Moor's television credits include a clown in Knowing Me, Knowing You... with Alan Partridge, a quiz participant in Time Gentlemen Please and various roles in Fist of Fun and ITV's Planet Mirth. In cinema, he played the part of Andolini in Lasse Hallström's 2005 movie, Casanova.

In 2000, Moor played Lord John Dervis in the Bristol Old Vic and West End production of A Busy Day by Fanny Burney. His one-man shows include A Supercollider for the Family, Poppy Day and My Last Week With Modolia.

In 2001 Moor wrote and performed in Three Wishes with Janice Phayre, directed, as many of his shows have been, by Erica Whyman. In 2004 he adapted Black Cocktail, a novella by Jonathan Carroll, and performed it at the Edinburgh Fringe. His play Coelacanth, adapted from the stage one-man show performed at the Edinburgh Fringe of 2005, was broadcast on BBC Radio 4 in October 2006.

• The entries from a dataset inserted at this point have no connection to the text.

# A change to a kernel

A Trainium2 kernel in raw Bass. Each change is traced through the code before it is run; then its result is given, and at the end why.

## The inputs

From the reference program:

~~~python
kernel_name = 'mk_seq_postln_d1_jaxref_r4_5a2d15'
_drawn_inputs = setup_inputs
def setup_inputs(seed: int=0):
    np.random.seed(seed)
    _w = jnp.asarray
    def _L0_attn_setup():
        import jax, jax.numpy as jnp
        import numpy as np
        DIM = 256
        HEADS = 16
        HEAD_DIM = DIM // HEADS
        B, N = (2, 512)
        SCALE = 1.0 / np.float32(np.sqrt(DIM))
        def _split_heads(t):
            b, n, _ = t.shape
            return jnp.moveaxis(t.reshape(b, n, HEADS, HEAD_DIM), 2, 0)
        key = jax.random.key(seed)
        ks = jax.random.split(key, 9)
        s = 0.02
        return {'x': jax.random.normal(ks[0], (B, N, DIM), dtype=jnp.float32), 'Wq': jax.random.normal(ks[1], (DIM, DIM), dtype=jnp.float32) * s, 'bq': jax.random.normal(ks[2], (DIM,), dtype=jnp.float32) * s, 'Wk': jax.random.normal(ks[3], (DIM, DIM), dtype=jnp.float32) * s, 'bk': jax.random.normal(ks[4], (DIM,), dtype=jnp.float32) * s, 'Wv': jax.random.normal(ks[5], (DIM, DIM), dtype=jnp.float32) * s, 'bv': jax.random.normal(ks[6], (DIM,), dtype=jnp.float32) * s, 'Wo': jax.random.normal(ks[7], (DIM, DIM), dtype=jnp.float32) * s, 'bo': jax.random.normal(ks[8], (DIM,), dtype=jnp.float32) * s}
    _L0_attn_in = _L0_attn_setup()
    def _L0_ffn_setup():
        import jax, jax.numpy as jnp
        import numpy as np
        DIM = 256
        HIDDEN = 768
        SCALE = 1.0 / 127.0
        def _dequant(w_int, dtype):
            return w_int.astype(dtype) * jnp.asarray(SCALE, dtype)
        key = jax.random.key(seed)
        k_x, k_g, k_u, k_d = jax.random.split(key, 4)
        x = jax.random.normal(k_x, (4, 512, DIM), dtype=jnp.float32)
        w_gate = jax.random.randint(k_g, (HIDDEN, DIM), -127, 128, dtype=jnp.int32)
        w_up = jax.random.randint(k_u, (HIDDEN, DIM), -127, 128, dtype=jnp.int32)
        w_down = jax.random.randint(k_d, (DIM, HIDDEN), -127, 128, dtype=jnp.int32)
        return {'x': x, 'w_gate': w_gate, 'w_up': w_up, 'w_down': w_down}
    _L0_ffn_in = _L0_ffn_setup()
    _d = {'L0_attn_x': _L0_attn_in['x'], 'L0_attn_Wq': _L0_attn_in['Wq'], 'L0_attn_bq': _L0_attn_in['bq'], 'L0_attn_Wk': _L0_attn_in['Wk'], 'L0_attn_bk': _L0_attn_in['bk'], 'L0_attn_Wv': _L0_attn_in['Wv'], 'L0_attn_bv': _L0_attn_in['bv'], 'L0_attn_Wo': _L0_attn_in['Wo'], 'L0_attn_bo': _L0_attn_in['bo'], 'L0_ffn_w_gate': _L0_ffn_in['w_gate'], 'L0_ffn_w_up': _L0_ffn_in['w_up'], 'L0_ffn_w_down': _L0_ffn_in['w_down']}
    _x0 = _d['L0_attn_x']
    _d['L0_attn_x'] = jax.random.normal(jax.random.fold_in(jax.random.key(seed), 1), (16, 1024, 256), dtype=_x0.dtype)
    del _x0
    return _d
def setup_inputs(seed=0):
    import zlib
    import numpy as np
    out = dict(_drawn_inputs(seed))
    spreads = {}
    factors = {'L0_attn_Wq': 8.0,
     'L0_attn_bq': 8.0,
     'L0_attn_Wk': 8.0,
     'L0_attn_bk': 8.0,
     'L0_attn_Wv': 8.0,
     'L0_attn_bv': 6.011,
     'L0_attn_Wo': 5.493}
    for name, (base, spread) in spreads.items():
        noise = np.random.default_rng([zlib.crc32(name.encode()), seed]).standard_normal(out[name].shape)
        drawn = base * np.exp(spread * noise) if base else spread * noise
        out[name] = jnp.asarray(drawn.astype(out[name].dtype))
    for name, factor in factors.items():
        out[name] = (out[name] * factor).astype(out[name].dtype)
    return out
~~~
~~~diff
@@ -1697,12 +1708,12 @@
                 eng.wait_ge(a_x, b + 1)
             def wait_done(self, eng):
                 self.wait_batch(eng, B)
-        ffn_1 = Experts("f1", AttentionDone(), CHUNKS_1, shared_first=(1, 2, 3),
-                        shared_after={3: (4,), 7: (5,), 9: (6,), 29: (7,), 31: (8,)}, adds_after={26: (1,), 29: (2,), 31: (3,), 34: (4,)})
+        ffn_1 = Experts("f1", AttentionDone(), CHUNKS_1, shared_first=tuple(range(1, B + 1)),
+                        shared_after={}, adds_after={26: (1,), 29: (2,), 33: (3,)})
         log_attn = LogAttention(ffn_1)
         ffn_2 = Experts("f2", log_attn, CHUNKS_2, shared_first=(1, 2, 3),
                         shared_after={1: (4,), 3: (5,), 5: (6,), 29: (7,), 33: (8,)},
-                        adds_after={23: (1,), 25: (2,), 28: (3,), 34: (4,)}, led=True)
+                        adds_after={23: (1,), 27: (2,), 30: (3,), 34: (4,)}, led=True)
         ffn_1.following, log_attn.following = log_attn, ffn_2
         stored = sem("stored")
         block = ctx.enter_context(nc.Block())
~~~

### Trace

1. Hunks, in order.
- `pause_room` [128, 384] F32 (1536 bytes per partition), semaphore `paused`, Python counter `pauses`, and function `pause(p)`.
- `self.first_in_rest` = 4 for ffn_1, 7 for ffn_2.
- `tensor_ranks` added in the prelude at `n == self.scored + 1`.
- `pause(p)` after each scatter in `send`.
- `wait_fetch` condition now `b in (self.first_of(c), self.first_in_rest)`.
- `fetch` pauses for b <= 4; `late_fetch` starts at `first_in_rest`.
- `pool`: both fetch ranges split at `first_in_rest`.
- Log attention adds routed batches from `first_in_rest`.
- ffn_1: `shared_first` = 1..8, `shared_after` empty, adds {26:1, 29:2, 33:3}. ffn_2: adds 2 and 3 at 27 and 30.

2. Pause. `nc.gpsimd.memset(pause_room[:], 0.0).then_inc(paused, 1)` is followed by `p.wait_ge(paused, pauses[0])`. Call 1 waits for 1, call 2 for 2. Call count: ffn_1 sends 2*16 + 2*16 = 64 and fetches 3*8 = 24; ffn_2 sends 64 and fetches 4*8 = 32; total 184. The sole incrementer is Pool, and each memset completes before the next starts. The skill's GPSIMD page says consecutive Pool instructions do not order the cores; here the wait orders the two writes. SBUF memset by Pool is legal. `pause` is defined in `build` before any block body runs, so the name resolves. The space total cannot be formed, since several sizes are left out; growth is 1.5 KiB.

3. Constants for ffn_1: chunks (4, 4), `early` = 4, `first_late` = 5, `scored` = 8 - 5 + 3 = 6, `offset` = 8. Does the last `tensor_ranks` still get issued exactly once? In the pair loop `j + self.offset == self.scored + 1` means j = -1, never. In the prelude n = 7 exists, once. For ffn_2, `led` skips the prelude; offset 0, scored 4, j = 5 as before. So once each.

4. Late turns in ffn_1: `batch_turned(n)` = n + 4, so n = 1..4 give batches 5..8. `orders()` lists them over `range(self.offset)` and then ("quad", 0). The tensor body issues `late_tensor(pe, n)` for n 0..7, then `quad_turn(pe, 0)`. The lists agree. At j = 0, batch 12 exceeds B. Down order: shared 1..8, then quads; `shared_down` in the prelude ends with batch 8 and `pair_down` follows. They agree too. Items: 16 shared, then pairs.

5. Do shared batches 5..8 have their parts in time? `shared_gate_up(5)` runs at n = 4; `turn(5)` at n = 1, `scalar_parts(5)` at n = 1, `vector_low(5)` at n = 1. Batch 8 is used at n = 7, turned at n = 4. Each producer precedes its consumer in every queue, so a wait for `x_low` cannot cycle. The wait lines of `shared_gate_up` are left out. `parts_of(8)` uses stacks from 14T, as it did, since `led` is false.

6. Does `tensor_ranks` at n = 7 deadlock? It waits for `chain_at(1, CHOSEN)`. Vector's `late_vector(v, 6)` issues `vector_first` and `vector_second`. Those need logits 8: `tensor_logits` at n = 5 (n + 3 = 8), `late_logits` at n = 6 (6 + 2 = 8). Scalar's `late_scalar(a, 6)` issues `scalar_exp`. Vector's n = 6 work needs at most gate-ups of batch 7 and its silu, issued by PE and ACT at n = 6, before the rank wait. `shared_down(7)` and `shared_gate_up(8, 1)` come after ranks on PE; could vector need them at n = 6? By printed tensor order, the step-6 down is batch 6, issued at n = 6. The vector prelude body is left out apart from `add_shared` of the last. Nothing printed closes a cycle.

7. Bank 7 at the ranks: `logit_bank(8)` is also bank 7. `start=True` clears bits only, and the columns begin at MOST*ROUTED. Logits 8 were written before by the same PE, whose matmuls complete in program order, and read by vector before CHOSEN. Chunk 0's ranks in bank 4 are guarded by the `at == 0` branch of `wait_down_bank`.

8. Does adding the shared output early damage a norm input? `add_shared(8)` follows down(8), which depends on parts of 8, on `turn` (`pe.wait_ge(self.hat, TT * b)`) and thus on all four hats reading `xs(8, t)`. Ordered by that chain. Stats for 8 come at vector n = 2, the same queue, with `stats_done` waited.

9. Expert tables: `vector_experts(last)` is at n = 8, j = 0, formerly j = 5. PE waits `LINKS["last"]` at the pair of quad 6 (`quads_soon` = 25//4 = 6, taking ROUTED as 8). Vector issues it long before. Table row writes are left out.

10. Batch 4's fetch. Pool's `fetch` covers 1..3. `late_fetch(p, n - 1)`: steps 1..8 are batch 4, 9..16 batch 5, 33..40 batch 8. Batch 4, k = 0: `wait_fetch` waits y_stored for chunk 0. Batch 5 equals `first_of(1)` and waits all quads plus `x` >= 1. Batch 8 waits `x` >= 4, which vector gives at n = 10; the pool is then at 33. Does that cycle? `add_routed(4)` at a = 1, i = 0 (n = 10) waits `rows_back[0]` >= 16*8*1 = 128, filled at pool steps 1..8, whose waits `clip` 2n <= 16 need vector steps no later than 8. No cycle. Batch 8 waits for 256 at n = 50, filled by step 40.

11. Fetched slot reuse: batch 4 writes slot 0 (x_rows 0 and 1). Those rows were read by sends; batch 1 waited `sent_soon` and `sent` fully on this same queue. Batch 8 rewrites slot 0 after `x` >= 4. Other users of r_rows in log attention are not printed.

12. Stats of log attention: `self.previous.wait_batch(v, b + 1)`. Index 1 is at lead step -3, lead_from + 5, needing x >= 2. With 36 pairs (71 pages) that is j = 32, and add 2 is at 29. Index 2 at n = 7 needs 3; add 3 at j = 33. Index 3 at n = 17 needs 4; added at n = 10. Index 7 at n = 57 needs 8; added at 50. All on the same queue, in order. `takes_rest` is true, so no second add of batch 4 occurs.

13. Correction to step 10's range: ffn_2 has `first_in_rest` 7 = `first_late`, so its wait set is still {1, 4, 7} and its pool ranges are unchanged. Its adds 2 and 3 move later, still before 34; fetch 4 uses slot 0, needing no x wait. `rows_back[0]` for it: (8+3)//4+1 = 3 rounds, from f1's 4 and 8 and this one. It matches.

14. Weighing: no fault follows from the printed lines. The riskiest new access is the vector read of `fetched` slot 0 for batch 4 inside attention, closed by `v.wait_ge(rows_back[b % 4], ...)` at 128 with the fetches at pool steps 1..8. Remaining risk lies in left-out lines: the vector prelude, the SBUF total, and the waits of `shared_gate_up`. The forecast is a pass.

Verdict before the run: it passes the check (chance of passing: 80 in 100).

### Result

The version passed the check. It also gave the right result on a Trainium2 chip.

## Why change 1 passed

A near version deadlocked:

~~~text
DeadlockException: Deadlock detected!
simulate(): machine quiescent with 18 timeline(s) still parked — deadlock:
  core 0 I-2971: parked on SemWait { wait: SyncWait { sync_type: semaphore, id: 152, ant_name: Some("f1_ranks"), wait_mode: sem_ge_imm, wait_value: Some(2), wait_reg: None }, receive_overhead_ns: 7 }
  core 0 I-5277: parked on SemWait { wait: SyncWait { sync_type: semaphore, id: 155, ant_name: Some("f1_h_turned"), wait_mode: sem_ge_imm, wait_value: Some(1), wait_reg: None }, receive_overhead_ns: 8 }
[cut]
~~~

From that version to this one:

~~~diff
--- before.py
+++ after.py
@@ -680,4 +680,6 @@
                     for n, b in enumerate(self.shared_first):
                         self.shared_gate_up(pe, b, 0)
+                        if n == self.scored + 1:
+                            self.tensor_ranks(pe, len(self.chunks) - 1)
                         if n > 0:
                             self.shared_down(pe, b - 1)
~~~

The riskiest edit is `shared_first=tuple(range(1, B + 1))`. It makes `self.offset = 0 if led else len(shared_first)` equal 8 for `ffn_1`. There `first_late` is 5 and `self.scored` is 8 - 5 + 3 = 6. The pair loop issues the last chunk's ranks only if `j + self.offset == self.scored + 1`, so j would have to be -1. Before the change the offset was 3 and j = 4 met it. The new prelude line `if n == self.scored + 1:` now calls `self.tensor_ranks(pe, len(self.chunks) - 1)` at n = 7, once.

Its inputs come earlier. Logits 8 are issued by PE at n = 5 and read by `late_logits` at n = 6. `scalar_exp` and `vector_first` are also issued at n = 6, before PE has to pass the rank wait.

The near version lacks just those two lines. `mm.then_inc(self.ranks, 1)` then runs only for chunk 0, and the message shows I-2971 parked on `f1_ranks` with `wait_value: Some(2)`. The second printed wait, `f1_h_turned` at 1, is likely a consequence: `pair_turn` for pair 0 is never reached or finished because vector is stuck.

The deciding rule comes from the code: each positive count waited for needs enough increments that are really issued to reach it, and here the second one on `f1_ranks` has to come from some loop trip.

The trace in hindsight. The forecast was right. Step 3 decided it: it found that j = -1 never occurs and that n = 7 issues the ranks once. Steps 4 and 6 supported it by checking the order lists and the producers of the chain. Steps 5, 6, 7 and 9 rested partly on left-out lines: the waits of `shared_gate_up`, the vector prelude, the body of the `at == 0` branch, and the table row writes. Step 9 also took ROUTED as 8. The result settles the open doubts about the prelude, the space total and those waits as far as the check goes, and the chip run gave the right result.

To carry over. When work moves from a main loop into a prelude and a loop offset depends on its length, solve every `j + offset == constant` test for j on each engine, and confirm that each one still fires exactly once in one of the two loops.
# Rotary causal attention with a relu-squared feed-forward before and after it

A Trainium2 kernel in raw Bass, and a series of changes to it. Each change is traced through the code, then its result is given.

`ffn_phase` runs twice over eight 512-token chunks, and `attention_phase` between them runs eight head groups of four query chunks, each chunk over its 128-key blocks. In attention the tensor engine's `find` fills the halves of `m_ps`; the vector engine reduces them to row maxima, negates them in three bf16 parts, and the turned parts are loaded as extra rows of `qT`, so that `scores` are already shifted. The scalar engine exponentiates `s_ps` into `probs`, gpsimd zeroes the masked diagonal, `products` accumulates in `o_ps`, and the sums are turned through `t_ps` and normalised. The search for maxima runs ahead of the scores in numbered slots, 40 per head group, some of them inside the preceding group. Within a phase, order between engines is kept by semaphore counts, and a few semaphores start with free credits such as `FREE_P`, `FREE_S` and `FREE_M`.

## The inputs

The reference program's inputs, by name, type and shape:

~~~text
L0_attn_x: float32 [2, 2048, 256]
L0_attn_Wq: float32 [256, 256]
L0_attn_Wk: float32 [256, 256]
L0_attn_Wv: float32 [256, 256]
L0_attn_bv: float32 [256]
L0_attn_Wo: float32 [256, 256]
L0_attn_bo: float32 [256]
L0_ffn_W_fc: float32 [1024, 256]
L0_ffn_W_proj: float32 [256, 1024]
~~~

Between 2006 and 2009 he created for BBC Radio 7 three series of Undone, a sci-fi comedy in which he also played the role of Tankerton Slopes. He also appeared in and wrote for the BBC Radio 4 sketch show Laura Solon: Talking and Not Talking.

Moor's journalism work has appeared in newspapers and magazines such as The Guardian, The Observer and The Idler.

In 2009, Portobello Books published More Trees to Climb, a book collecting three of Moor's one man shows; Coelacanth, Not Everything Is Significant and A Supercollider for the Family. They are presented in prose as three separate short stories.

In June 2021, he appeared in an episode of the BBC soap opera Doctors as Paul Brooks.